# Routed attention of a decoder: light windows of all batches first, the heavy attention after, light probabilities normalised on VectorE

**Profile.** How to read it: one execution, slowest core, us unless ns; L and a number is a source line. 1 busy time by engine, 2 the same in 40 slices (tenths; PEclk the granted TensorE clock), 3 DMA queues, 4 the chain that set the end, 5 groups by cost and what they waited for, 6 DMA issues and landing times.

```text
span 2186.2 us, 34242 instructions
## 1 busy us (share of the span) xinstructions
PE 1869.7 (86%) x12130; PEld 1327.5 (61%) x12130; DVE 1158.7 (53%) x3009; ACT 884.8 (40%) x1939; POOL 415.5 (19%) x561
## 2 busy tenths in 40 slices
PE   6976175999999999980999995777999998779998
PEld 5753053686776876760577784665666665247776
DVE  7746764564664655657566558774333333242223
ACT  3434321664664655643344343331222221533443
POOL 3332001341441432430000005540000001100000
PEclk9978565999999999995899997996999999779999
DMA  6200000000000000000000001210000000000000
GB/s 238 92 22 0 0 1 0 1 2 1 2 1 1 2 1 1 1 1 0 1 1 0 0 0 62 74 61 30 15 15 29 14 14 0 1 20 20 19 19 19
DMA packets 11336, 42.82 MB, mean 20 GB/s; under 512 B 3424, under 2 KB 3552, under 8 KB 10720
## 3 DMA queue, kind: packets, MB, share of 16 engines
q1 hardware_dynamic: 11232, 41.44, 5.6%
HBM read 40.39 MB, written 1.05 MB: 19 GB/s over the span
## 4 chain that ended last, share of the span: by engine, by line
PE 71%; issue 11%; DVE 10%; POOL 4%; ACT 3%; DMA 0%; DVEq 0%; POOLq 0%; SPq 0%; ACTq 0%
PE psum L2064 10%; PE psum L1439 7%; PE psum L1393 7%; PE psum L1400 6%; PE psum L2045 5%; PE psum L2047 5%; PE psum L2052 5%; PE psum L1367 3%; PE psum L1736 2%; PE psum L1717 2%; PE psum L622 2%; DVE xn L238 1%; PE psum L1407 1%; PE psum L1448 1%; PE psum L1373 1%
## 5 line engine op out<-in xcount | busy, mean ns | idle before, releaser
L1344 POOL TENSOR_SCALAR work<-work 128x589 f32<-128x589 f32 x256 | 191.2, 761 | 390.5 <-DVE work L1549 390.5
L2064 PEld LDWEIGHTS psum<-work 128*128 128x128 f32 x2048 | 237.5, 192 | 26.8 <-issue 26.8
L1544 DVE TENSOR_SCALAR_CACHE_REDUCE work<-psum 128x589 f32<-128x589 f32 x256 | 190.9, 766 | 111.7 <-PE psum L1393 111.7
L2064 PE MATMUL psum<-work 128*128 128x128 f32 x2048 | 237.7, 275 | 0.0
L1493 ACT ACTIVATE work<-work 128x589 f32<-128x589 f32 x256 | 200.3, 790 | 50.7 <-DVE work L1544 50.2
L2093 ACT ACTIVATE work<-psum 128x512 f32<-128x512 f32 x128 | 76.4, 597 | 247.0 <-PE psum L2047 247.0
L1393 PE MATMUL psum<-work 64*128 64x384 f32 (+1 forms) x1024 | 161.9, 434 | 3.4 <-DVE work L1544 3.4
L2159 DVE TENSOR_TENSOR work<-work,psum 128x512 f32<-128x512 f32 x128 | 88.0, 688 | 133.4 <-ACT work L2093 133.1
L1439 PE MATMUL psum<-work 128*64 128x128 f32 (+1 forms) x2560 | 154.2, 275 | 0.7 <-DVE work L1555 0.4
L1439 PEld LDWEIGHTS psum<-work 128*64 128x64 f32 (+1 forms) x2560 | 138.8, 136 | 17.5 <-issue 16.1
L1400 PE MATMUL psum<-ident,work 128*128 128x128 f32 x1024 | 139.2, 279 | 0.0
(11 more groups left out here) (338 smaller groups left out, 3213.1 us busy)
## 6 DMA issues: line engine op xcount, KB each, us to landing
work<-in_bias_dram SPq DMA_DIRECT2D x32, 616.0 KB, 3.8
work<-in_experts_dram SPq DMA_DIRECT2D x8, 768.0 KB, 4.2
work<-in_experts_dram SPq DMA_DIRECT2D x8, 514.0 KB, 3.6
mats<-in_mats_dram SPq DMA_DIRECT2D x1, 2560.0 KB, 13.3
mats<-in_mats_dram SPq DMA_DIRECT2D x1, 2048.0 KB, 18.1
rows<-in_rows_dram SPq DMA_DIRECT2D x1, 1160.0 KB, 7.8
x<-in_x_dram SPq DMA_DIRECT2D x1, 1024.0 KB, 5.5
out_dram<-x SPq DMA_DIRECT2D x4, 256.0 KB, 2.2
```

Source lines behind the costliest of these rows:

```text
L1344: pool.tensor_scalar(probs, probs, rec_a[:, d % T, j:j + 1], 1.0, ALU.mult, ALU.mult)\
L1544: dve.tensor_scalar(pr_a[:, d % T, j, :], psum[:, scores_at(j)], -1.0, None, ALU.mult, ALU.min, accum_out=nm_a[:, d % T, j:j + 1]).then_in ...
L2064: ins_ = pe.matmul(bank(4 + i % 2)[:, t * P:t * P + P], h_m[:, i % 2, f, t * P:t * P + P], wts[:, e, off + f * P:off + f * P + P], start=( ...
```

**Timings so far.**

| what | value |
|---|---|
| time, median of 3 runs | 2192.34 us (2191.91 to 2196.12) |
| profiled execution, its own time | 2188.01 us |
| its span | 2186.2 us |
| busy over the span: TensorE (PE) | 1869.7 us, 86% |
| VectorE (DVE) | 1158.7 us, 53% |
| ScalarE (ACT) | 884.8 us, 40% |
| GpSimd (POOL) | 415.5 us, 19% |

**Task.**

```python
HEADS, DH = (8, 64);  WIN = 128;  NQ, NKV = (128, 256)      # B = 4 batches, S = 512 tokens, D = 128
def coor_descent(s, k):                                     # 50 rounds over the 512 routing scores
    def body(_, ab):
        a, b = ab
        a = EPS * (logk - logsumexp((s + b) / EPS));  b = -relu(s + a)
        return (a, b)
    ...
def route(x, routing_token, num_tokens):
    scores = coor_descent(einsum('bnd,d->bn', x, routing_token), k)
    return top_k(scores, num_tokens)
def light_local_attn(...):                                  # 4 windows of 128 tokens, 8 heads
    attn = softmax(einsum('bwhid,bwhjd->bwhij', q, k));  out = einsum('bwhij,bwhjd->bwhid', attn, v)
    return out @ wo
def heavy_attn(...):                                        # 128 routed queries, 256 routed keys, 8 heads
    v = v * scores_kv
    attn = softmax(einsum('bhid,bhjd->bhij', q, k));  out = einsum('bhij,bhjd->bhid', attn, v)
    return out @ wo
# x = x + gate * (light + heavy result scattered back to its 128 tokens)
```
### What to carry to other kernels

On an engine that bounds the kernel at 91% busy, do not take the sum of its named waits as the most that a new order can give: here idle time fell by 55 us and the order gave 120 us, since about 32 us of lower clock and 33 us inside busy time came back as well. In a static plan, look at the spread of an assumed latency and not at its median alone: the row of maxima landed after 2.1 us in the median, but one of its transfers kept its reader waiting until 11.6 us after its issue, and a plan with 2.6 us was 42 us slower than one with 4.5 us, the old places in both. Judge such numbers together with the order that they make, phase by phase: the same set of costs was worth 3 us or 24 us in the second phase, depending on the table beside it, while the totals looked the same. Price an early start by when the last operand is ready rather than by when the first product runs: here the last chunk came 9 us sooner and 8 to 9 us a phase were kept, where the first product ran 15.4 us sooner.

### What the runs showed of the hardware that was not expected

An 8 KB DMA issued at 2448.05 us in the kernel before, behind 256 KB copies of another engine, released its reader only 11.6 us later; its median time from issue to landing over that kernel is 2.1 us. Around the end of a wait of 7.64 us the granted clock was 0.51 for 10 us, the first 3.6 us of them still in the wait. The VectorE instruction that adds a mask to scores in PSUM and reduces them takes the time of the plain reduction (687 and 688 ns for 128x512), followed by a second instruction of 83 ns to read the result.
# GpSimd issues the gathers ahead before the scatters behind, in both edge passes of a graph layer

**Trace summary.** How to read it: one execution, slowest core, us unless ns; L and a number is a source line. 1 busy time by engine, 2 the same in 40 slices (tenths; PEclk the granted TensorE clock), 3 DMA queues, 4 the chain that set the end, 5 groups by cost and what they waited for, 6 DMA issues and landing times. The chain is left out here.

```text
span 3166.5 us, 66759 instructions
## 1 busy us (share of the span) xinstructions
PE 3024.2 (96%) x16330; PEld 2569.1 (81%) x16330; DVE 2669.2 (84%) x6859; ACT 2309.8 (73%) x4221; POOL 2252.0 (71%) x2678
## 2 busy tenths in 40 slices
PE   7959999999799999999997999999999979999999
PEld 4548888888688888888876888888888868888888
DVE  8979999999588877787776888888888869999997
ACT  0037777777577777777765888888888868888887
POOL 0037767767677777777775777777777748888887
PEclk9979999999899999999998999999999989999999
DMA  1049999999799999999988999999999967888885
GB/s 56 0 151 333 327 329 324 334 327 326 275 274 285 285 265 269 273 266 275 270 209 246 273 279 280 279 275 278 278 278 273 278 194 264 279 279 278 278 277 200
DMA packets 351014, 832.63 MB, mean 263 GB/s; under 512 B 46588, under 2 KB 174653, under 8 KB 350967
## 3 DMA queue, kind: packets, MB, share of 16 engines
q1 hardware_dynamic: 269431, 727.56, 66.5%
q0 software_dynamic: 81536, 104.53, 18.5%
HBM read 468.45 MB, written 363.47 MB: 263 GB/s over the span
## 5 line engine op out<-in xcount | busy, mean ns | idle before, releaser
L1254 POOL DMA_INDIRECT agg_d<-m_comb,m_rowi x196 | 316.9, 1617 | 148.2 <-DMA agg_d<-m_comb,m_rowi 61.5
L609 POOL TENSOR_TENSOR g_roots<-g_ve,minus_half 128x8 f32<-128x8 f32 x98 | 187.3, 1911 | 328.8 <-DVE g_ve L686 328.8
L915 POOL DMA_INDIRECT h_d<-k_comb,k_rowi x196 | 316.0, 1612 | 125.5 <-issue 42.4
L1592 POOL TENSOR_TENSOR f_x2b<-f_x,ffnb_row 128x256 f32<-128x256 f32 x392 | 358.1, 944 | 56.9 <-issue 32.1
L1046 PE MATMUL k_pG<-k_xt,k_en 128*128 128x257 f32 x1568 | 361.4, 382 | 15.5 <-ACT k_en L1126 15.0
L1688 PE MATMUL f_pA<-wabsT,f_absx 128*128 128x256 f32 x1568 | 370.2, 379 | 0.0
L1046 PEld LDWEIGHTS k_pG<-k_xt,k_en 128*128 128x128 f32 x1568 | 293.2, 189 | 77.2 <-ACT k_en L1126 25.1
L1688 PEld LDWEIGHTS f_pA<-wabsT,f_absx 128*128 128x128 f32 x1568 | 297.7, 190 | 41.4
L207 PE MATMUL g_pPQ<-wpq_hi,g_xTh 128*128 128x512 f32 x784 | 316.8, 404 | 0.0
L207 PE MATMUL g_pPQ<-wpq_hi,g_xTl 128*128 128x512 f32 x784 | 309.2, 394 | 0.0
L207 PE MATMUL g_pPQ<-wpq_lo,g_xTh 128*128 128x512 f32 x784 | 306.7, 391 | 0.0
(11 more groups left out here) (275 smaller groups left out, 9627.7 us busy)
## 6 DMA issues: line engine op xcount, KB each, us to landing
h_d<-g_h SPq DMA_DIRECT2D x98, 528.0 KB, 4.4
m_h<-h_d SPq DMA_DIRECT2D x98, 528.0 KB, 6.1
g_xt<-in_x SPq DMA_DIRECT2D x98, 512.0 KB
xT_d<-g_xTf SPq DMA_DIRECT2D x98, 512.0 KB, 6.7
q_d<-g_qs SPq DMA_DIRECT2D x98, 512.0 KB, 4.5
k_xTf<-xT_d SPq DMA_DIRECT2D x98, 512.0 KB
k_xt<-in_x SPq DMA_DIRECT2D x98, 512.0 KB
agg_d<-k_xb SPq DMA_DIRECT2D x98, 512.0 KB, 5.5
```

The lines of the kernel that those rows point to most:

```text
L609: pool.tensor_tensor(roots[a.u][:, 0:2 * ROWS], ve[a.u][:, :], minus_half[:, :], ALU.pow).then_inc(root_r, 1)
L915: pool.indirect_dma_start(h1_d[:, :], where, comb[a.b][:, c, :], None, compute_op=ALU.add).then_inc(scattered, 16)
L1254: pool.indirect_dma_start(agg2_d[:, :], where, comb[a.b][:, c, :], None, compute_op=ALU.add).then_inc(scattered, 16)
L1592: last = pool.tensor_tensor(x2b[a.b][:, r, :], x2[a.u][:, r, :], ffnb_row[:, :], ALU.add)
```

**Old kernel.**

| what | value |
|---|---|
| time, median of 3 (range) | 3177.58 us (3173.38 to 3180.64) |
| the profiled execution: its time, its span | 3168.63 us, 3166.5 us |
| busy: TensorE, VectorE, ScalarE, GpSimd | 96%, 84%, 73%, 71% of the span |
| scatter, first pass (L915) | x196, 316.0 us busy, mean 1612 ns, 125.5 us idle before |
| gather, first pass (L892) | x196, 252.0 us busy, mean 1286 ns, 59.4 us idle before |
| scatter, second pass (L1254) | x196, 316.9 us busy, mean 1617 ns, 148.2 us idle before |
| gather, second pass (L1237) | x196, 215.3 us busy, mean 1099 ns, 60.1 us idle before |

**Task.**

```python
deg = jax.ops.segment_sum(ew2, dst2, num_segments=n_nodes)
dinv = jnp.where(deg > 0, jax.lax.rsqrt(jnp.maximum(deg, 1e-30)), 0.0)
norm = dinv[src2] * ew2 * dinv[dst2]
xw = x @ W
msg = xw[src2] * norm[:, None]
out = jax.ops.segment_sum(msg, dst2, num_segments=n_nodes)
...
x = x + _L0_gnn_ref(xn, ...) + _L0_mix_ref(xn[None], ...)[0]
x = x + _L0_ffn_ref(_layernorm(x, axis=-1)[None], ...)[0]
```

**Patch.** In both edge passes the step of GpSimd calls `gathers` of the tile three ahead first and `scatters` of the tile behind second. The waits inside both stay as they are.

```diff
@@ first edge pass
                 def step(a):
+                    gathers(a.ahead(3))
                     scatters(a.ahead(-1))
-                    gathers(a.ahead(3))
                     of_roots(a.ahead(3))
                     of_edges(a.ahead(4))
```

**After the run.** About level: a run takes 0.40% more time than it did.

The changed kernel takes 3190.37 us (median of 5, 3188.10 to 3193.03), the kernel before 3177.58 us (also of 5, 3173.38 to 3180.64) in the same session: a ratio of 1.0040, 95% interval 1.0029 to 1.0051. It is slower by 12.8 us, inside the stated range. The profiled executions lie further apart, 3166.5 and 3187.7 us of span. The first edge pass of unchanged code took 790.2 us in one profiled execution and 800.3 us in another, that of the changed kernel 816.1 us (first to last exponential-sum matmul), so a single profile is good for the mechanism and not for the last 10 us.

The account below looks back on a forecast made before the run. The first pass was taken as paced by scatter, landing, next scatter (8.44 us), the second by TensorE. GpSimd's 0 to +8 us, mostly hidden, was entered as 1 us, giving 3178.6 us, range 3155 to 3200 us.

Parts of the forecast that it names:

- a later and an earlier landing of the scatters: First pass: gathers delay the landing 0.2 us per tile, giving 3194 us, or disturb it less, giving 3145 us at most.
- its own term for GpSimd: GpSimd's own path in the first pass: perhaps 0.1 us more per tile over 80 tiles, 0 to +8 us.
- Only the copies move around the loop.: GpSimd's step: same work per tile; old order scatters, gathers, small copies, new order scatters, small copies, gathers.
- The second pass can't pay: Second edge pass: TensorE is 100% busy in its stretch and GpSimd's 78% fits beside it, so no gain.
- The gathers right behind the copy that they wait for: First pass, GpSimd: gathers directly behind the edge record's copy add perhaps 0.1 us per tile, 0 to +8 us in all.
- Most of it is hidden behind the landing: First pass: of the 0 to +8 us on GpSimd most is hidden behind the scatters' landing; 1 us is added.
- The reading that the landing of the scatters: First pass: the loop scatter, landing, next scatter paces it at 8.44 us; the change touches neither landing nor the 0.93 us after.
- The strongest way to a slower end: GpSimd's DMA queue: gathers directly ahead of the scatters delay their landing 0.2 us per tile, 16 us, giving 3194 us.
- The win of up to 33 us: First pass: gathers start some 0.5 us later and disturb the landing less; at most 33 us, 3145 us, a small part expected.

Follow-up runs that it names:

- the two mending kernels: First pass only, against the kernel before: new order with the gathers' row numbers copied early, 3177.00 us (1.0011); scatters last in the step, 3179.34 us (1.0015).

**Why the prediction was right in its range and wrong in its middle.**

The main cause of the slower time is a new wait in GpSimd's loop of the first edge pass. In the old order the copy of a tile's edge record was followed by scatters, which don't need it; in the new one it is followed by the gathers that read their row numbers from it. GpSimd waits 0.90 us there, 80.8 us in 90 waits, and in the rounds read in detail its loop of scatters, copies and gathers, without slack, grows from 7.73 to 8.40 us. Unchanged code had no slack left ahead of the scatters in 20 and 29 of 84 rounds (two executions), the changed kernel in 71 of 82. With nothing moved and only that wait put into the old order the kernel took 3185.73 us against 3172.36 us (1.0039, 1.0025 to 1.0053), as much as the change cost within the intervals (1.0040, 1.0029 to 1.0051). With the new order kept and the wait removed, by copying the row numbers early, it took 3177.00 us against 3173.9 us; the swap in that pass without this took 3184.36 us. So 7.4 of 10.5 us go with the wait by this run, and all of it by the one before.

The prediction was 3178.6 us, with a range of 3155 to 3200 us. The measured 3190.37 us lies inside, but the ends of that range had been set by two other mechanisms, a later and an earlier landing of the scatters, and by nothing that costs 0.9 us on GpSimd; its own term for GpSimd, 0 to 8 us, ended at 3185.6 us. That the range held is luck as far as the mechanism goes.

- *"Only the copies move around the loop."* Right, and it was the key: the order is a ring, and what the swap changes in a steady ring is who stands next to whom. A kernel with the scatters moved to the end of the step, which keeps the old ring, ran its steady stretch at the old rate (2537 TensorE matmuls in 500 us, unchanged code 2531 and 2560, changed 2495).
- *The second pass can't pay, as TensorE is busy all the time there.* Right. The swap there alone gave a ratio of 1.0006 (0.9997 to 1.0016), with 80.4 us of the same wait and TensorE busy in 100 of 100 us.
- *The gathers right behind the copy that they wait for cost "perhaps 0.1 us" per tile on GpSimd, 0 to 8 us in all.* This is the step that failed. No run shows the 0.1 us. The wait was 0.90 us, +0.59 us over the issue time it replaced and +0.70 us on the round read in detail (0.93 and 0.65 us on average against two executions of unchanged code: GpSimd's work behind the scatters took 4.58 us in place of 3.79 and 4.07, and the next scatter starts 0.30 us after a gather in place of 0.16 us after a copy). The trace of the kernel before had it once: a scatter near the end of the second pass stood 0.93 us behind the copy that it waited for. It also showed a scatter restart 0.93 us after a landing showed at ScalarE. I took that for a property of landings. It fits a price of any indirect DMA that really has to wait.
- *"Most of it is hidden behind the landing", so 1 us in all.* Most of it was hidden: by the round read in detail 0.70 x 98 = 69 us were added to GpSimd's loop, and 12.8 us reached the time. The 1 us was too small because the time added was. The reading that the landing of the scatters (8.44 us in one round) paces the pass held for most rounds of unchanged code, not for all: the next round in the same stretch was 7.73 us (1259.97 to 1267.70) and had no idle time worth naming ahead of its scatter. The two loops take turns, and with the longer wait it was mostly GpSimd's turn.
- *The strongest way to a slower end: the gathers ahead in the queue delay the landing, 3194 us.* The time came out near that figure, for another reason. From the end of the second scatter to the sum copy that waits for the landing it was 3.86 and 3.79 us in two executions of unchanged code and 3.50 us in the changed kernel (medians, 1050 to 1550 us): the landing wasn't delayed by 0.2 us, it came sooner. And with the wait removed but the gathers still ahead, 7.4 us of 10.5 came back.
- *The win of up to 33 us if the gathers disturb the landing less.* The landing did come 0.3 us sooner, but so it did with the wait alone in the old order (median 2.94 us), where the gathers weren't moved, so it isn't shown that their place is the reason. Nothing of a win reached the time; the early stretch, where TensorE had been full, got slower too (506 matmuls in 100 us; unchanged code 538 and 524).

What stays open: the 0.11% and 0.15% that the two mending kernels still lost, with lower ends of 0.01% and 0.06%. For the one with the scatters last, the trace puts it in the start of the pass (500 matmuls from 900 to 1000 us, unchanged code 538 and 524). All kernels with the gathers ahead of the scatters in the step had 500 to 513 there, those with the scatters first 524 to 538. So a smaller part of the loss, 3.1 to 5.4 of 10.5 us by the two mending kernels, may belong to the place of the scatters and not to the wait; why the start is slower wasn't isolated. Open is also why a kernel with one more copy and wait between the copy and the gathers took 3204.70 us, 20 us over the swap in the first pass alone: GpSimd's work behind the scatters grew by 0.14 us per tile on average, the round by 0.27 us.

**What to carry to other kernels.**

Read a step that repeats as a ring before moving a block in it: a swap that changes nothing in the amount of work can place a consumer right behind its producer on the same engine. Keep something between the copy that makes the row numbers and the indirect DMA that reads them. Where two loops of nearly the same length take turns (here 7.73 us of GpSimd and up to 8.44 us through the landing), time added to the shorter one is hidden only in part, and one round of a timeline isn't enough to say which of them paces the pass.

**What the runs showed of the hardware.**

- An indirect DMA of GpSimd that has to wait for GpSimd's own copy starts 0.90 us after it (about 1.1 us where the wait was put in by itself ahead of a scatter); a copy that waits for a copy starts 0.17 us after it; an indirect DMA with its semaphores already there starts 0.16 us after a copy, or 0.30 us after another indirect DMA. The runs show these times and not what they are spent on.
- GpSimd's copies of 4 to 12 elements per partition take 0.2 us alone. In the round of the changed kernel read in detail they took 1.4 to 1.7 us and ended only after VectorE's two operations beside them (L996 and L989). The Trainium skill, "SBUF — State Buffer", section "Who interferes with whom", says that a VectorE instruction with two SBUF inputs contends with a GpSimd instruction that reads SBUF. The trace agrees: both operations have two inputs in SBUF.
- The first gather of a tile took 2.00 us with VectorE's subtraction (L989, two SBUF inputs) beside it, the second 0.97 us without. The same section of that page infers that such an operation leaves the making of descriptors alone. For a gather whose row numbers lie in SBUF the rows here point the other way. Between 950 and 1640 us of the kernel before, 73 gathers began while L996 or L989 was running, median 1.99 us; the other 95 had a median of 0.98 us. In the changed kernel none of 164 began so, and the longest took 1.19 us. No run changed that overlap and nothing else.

-------

_Task directions:_
Pull every line containing the word "lines" out of the material.

_The answer:_
Source lines behind the costliest of these rows:
The lines of the kernel that those rows point to most:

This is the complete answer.